Postgres query logs show SQL, not semantic meaning.
The Solution
Every query to the Episteme API is automatically logged with full provenance:
/// Stored at `AUD:{query_id}` in the KV store.
pub struct QueryAudit {
pub query_id: QueryId, // Content-addressed hash
pub agent_id: Option<[u8; 32]>, // From X-Agent-Id header
pub timestamp: u64,
pub params: QueryParams, // Subject, predicate, lifecycle, epoch, lens
pub result_hash: Option<Hash>, // Hash of winning assertion
pub result_confidence: f32,
pub contributing_assertions: Vec<ContributingAssertion>,
}
pub struct ContributingAssertion {
pub assertion_hash: Hash,
pub weight: f32, // How much it influenced result (1.0 for winner)

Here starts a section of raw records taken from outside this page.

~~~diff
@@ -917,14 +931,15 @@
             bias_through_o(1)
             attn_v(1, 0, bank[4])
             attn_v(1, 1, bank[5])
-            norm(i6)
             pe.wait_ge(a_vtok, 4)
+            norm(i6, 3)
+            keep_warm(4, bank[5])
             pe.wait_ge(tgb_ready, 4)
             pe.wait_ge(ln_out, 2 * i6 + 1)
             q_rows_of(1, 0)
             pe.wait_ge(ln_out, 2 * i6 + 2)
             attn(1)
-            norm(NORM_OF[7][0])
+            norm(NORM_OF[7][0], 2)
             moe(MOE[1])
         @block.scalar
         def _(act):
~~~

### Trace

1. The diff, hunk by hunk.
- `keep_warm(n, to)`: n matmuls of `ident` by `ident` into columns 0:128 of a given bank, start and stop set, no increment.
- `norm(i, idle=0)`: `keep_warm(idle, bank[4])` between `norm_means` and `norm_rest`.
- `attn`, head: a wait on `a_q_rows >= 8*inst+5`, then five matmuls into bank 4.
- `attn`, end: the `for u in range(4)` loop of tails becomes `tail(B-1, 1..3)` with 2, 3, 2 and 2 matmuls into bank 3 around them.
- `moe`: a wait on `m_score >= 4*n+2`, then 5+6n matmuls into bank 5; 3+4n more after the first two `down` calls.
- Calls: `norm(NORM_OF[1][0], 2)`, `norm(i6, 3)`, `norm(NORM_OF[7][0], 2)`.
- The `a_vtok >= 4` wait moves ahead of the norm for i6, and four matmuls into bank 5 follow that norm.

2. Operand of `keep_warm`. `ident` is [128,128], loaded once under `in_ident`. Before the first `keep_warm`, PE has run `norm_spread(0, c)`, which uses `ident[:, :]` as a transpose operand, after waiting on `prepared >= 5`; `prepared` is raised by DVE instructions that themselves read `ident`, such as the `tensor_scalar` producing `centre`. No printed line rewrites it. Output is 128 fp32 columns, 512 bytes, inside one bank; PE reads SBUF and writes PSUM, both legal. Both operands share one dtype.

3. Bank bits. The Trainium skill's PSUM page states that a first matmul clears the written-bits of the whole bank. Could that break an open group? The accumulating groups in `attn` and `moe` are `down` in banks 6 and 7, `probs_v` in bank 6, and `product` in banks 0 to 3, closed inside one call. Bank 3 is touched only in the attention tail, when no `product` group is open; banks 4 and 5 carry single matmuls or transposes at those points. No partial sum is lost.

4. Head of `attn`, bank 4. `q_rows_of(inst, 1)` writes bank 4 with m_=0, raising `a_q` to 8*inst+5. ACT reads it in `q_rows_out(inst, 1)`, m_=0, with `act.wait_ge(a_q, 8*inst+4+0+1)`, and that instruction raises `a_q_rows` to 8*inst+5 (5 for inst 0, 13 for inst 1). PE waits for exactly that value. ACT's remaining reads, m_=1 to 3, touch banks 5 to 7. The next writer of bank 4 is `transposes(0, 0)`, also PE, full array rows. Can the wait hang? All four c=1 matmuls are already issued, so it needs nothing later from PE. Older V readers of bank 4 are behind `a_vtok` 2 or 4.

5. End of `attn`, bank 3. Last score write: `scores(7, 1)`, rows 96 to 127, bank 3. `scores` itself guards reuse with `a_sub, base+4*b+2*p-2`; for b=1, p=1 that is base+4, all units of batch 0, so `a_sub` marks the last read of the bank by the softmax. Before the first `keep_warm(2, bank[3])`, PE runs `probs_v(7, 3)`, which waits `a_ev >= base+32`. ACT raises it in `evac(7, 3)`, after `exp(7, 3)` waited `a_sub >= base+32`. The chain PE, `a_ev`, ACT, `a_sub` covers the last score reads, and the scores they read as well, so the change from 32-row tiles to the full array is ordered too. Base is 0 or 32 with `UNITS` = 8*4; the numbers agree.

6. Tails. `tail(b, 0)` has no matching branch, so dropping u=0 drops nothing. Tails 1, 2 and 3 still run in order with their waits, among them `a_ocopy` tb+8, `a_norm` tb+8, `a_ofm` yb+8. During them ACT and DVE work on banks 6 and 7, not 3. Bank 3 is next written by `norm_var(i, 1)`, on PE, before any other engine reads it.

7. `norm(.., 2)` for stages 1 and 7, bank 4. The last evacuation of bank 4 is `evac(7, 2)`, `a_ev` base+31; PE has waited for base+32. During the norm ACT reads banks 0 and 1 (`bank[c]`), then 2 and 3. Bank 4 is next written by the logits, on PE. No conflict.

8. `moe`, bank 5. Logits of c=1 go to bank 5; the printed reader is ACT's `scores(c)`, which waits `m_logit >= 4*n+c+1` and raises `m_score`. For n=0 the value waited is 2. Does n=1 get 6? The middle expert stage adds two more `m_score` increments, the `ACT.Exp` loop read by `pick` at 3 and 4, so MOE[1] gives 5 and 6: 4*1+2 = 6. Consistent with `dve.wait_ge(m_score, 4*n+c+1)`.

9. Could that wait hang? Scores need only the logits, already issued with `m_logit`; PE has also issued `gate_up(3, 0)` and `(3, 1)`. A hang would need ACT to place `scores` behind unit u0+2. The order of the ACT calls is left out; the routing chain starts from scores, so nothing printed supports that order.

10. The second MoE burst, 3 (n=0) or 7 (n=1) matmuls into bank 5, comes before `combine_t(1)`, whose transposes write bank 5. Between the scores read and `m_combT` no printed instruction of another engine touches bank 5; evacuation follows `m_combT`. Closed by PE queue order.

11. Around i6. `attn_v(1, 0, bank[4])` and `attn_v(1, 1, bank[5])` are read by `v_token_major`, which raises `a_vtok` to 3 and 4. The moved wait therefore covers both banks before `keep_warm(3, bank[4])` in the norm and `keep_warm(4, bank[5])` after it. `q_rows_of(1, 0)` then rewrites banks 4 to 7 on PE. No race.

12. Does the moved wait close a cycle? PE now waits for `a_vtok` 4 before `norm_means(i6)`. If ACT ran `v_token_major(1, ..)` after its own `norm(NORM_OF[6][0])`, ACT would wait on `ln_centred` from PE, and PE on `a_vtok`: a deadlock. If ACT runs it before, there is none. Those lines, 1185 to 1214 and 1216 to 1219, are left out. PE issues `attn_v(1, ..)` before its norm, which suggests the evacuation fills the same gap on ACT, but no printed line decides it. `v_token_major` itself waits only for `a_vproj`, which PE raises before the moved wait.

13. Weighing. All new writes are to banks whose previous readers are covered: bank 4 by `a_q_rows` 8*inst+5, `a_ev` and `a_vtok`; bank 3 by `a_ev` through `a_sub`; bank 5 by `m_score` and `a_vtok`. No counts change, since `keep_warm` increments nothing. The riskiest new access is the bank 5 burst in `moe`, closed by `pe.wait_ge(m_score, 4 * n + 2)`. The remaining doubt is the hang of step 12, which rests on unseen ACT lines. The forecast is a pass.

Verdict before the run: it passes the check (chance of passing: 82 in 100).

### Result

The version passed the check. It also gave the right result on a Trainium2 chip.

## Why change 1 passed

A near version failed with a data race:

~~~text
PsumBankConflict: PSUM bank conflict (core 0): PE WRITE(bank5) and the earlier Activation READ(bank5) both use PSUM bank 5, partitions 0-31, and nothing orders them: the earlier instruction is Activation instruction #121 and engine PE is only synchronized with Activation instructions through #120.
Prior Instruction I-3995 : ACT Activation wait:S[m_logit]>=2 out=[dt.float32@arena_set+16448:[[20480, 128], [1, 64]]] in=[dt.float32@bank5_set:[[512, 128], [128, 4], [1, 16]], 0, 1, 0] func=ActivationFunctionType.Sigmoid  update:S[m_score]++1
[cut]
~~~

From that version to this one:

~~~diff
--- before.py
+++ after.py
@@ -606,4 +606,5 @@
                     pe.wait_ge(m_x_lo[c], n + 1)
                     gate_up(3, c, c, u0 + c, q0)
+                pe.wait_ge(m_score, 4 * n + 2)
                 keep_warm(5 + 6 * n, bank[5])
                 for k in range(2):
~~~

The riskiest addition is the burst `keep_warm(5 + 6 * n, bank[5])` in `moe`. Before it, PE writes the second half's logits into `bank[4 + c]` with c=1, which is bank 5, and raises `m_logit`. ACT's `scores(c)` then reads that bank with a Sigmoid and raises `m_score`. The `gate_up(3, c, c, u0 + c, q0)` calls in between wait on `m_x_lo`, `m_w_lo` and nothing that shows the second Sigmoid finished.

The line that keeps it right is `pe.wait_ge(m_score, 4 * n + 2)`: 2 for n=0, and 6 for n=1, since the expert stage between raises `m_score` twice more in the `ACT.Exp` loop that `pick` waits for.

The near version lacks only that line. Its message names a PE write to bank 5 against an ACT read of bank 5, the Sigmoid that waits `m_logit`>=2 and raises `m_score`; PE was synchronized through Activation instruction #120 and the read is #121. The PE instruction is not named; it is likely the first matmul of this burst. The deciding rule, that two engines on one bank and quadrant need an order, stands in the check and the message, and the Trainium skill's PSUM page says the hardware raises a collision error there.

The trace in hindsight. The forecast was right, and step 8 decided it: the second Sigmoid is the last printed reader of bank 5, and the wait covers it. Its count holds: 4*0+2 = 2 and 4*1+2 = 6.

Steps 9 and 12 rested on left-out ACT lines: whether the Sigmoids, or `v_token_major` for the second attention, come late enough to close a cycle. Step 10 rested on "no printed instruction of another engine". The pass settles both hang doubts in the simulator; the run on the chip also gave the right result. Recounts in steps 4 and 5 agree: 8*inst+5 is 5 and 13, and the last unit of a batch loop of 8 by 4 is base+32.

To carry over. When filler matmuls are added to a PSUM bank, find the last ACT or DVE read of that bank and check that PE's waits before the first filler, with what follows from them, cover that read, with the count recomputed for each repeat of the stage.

pub source_hash: Hash, // Original evidence
pub lifecycle: LifecycleStage,
}
Storage Layout
| Key Pattern | Value | Purpose |
|---|---|---|
AUD:{query_id} |
Serialized QueryAudit | Individual audit records |
AUDA:{agent_id}:{timestamp}:{query_id} |
Empty | Agent index for temporal queries |
API
List Query Audits
# List recent audits
GET /v1/audit/queries?limit=100
# Filter by agent
GET /v1/audit/queries?agent_id=<hex-encoded-pubkey>&from=1704067200&to=1704153600
Get Specific Audit
# Full reasoning trace for a single query
GET /v1/audit/query/{query_id}
Including Agent ID in Queries
To associate queries with an agent, include the X-Agent-Id header:
curl -H "X-Agent-Id: <hex-encoded-32-byte-pubkey>" \
"http://localhost:18180/v1/query?subject=Tesla&predicate=revenue"
Response Format
{
"query_id": "a7f3a2b9c1d4e5f6...",
"agent_id": "01020304...",
"timestamp": 1704153600,
"params": {
"subject": "auth/jwt",
"predicate": "signing_algorithm",
"lifecycle": "Approved",
"lens": "Authority"
},
"result_hash": "b8c9d0e1f2a3...",
"result_confidence": 0.87,
"contributing_assertions": [
{
"assertion_hash": "c1d2e3f4a5b6...",
"weight": 1.0,
"source_hash": "d2e3f4a5b6c7...",
"lifecycle": "Approved"
},
{
"assertion_hash": "e3f4a5b6c7d8...",
"weight": 0.0,
"source_hash": "f4a5b6c7d8e9...",
"lifecycle": "Proposed"
}
]
}
Implementation Details
- Query ID Generation: Content-addressed hash of params + timestamp for deterministic IDs
- Fire-and-Forget: Audit logging doesn't block the query response; failures are logged but don't fail queries
- Agent Index: Enables O(1) lookups by agent + time range via prefix scan
Latency Requirements (from user research)
| Query Type | Target Latency |
|---|---|
| Point query (current) | < 100ms |
| Time-travel query | < 500ms |
| Audit trace | < 2s |
| Full provenance chain | < 5s |
Crates
- Types:
stemedb_core::types::{QueryAudit, QueryParams, ContributingAssertion} - Storage:
stemedb_storage::{AuditStore, GenericAuditStore} - API Handlers:
stemedb_api::handlers::audit::{list_audits, get_audit}
Origin
This feature emerged from SRE perspective interviews (see .claude/agents/perspective-oncall-sre.md). Core need: "I need to trace from agent decision → query → assertions in under 10 minutes."